Exercise aim: The response must contain all of the entries, each one repeated exactly.

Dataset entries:
--
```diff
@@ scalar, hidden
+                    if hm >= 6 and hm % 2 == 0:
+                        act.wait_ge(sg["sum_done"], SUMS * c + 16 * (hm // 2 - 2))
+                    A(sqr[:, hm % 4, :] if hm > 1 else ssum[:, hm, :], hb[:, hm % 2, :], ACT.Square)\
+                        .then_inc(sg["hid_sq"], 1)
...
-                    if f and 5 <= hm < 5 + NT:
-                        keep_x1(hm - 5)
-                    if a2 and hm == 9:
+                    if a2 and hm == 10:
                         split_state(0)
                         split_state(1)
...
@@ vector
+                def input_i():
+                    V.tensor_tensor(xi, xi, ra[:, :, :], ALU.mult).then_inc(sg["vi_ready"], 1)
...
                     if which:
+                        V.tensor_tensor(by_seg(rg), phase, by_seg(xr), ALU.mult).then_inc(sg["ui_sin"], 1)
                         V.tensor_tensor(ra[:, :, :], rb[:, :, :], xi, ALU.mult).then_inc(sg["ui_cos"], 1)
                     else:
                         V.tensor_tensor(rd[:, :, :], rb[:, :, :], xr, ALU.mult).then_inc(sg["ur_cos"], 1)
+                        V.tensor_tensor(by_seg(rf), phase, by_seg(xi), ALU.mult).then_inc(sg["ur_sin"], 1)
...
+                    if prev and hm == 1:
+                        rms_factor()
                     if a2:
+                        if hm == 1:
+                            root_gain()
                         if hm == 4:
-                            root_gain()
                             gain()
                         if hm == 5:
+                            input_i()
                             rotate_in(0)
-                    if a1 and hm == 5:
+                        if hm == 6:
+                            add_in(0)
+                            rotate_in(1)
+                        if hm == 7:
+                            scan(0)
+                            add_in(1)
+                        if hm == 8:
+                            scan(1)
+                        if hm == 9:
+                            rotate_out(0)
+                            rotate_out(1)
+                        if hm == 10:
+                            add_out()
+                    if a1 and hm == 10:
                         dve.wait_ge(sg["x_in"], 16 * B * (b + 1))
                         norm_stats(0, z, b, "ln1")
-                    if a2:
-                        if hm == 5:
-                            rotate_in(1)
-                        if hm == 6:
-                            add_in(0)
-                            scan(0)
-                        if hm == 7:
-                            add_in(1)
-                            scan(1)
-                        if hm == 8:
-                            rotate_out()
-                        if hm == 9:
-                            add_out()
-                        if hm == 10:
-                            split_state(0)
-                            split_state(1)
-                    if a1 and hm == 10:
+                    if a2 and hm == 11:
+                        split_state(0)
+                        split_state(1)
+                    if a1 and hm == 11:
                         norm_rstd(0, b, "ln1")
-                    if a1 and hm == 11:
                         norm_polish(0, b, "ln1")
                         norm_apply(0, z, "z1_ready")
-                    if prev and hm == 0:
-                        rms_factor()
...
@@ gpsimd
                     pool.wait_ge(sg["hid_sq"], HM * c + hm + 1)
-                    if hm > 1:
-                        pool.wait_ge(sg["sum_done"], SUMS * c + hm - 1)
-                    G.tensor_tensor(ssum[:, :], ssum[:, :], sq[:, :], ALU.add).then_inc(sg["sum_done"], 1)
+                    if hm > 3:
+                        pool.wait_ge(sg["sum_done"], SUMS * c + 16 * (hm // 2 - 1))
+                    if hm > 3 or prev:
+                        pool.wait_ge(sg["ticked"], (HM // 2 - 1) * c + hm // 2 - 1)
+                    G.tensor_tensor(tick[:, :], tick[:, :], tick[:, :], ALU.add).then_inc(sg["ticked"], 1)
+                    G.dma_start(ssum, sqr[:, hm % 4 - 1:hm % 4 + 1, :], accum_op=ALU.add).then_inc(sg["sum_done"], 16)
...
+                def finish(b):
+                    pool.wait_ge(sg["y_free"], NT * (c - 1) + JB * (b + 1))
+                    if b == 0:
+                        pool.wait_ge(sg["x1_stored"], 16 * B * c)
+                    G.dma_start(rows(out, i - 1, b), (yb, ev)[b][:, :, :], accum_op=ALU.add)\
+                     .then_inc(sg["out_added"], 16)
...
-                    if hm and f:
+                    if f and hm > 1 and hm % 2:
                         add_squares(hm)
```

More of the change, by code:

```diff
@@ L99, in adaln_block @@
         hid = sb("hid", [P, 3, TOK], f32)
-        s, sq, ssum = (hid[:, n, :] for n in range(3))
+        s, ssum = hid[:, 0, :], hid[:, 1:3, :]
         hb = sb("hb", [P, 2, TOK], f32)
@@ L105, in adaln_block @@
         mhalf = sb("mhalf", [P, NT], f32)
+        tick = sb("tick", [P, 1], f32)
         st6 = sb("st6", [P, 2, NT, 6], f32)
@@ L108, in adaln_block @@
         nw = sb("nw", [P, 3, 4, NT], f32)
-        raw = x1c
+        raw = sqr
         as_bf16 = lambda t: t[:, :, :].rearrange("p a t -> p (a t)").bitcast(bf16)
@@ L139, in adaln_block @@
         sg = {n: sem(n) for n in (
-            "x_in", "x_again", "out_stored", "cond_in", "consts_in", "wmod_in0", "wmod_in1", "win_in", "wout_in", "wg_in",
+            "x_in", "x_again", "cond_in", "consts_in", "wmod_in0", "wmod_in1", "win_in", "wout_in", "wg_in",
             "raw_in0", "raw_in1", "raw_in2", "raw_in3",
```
--
Response to this exercise:
```diff
@@ scalar, hidden
+                    if hm >= 6 and hm % 2 == 0:
+                        act.wait_ge(sg["sum_done"], SUMS * c + 16 * (hm // 2 - 2))
+                    A(sqr[:, hm % 4, :] if hm > 1 else ssum[:, hm, :], hb[:, hm % 2, :], ACT.Square)\
+                        .then_inc(sg["hid_sq"], 1)
...
-                    if f and 5 <= hm < 5 + NT:
-                        keep_x1(hm - 5)
-                    if a2 and hm == 9:
+                    if a2 and hm == 10:
                         split_state(0)
                         split_state(1)
...
@@ vector
+                def input_i():
+                    V.tensor_tensor(xi, xi, ra[:, :, :], ALU.mult).then_inc(sg["vi_ready"], 1)
...
                     if which:
+                        V.tensor_tensor(by_seg(rg), phase, by_seg(xr), ALU.mult).then_inc(sg["ui_sin"], 1)
                         V.tensor_tensor(ra[:, :, :], rb[:, :, :], xi, ALU.mult).then_inc(sg["ui_cos"], 1)
                     else:
                         V.tensor_tensor(rd[:, :, :], rb[:, :, :], xr, ALU.mult).then_inc(sg["ur_cos"], 1)
+                        V.tensor_tensor(by_seg(rf), phase, by_seg(xi), ALU.mult).then_inc(sg["ur_sin"], 1)
...
+                    if prev and hm == 1:
+                        rms_factor()
                     if a2:
+                        if hm == 1:
+                            root_gain()
                         if hm == 4:
-                            root_gain()
                             gain()
                         if hm == 5:
+                            input_i()
                             rotate_in(0)
-                    if a1 and hm == 5:
+                        if hm == 6:
+                            add_in(0)
+                            rotate_in(1)
+                        if hm == 7:
+                            scan(0)
+                            add_in(1)
+                        if hm == 8:
+                            scan(1)
+                        if hm == 9:
+                            rotate_out(0)
+                            rotate_out(1)
+                        if hm == 10:
+                            add_out()
+                    if a1 and hm == 10:
                         dve.wait_ge(sg["x_in"], 16 * B * (b + 1))
                         norm_stats(0, z, b, "ln1")
-                    if a2:
-                        if hm == 5:
-                            rotate_in(1)
-                        if hm == 6:
-                            add_in(0)
-                            scan(0)
-                        if hm == 7:
-                            add_in(1)
-                            scan(1)
-                        if hm == 8:
-                            rotate_out()
-                        if hm == 9:
-                            add_out()
-                        if hm == 10:
-                            split_state(0)
-                            split_state(1)
-                    if a1 and hm == 10:
+                    if a2 and hm == 11:
+                        split_state(0)
+                        split_state(1)
+                    if a1 and hm == 11:
                         norm_rstd(0, b, "ln1")
-                    if a1 and hm == 11:
                         norm_polish(0, b, "ln1")
                         norm_apply(0, z, "z1_ready")
-                    if prev and hm == 0:
-                        rms_factor()
...
@@ gpsimd
                     pool.wait_ge(sg["hid_sq"], HM * c + hm + 1)
-                    if hm > 1:
-                        pool.wait_ge(sg["sum_done"], SUMS * c + hm - 1)
-                    G.tensor_tensor(ssum[:, :], ssum[:, :], sq[:, :], ALU.add).then_inc(sg["sum_done"], 1)
+                    if hm > 3:
+                        pool.wait_ge(sg["sum_done"], SUMS * c + 16 * (hm // 2 - 1))
+                    if hm > 3 or prev:
+                        pool.wait_ge(sg["ticked"], (HM // 2 - 1) * c + hm // 2 - 1)
+                    G.tensor_tensor(tick[:, :], tick[:, :], tick[:, :], ALU.add).then_inc(sg["ticked"], 1)
+                    G.dma_start(ssum, sqr[:, hm % 4 - 1:hm % 4 + 1, :], accum_op=ALU.add).then_inc(sg["sum_done"], 16)
...
+                def finish(b):
+                    pool.wait_ge(sg["y_free"], NT * (c - 1) + JB * (b + 1))
+                    if b == 0:
+                        pool.wait_ge(sg["x1_stored"], 16 * B * c)
+                    G.dma_start(rows(out, i - 1, b), (yb, ev)[b][:, :, :], accum_op=ALU.add)\
+                     .then_inc(sg["out_added"], 16)
...
-                    if hm and f:
+                    if f and hm > 1 and hm % 2:
                         add_squares(hm)
```

More of the change, by code:

```diff
@@ L99, in adaln_block @@
         hid = sb("hid", [P, 3, TOK], f32)
-        s, sq, ssum = (hid[:, n, :] for n in range(3))
+        s, ssum = hid[:, 0, :], hid[:, 1:3, :]
         hb = sb("hb", [P, 2, TOK], f32)
@@ L105, in adaln_block @@
         mhalf = sb("mhalf", [P, NT], f32)
+        tick = sb("tick", [P, 1], f32)
         st6 = sb("st6", [P, 2, NT, 6], f32)
@@ L108, in adaln_block @@
         nw = sb("nw", [P, 3, 4, NT], f32)
-        raw = x1c
+        raw = sqr
         as_bf16 = lambda t: t[:, :, :].rearrange("p a t -> p (a t)").bitcast(bf16)
@@ L139, in adaln_block @@
         sg = {n: sem(n) for n in (
-            "x_in", "x_again", "out_stored", "cond_in", "consts_in", "wmod_in0", "wmod_in1", "win_in", "wout_in", "wg_in",
+            "x_in", "x_again", "cond_in", "consts_in", "wmod_in0", "wmod_in1", "win_in", "wout_in", "wg_in",
             "raw_in0", "raw_in1", "raw_in2", "raw_in3",
```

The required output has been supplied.